JORDAN WEST WEBPAGE


SAVE A CHILD'S LIFE


The photo above is of our grandson, "the sweetest little angel", who died as the result of airbag deployment, driving with his grandmother in a parking lot, when the car they were in bumped a planter curb at about 5-10 mph...



HOW COULD A GOVERNMENT-MANDATED SAFETY DEVICE DESIGNED TO SAVE LIVES KILL A CHILD WEARING A SEAT BELT, BEING DRIVEN AT 5-10 MPH?

One week after the October 10 "accident" , stories in the Salt Lake Tribune, here in Utah, carried details of the death. The medical examiner said "the air bag definitely caused the death of the boy- by breaking his neck."

After checking out information on the airbag tragedy, North Salt Lake Police Chief Val Wilson said "We don't feel there was any negligence on her ( Lynn Oliver's ) part", and "the damage to the car was minimal," proving the car was traveling at a slow speed.

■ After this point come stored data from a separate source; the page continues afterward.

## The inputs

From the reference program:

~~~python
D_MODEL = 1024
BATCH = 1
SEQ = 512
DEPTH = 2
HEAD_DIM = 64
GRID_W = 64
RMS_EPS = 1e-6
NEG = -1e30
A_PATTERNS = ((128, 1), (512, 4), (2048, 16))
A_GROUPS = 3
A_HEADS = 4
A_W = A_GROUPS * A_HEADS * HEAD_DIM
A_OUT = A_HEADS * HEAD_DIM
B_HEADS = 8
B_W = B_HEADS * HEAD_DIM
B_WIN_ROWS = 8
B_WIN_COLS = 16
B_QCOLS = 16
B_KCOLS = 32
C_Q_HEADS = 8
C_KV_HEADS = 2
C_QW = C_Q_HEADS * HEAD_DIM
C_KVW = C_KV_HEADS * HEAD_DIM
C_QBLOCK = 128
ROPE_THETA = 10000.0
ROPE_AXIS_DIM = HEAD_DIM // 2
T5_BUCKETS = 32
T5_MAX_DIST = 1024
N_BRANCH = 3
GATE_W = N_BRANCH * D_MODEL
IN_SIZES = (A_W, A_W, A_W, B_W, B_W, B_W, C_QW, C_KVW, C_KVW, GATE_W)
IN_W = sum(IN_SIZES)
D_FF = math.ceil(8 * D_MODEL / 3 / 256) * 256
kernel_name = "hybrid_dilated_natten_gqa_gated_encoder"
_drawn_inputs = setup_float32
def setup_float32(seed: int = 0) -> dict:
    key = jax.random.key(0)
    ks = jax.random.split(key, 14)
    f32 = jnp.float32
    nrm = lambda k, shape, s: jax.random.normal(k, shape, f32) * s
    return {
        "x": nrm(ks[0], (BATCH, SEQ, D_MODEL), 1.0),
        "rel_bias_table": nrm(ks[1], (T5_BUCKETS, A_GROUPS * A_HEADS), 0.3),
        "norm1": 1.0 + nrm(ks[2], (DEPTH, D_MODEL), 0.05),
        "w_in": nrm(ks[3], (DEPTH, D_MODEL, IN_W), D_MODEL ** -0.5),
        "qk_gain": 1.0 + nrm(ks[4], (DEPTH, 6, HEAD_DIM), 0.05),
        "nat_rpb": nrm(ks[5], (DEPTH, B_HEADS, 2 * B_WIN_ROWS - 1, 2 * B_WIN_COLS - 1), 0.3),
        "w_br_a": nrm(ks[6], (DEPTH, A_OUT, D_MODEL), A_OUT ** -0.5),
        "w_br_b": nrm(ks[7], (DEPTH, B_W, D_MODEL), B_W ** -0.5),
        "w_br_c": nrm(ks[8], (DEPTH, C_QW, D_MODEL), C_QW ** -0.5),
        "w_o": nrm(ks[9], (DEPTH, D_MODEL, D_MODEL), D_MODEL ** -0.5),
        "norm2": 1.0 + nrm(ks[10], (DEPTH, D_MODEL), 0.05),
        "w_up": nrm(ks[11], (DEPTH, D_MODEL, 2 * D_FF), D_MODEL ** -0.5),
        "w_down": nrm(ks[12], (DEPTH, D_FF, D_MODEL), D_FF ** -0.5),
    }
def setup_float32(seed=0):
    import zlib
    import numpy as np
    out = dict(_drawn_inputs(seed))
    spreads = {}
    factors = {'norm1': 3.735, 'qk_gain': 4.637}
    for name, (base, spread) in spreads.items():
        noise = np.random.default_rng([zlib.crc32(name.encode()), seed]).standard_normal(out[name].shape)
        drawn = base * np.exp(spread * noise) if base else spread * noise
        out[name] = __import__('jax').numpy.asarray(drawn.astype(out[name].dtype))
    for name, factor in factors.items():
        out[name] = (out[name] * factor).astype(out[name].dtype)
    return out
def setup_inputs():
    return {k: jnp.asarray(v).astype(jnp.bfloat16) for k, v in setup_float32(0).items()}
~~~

"Investigators" from General Motors and the NHTSB ( National Highway Transportation Safety Board ) came into North Salt Lake to determine whether Jordan was wearing his seat belt at the time of the air-bag deployment.

The auto-maker and the airbag manufacturer didn't seem to be being targeted here with regards to the equipment that "led to the death of the boy." No, the focus was now on whether he had been in his seatbelt. At the "reported" 10- 15 miles an hour, it would not have killed him anyway, so why was the investigation looking into this area when, in fact, the air-bag was responsible for the boy's death?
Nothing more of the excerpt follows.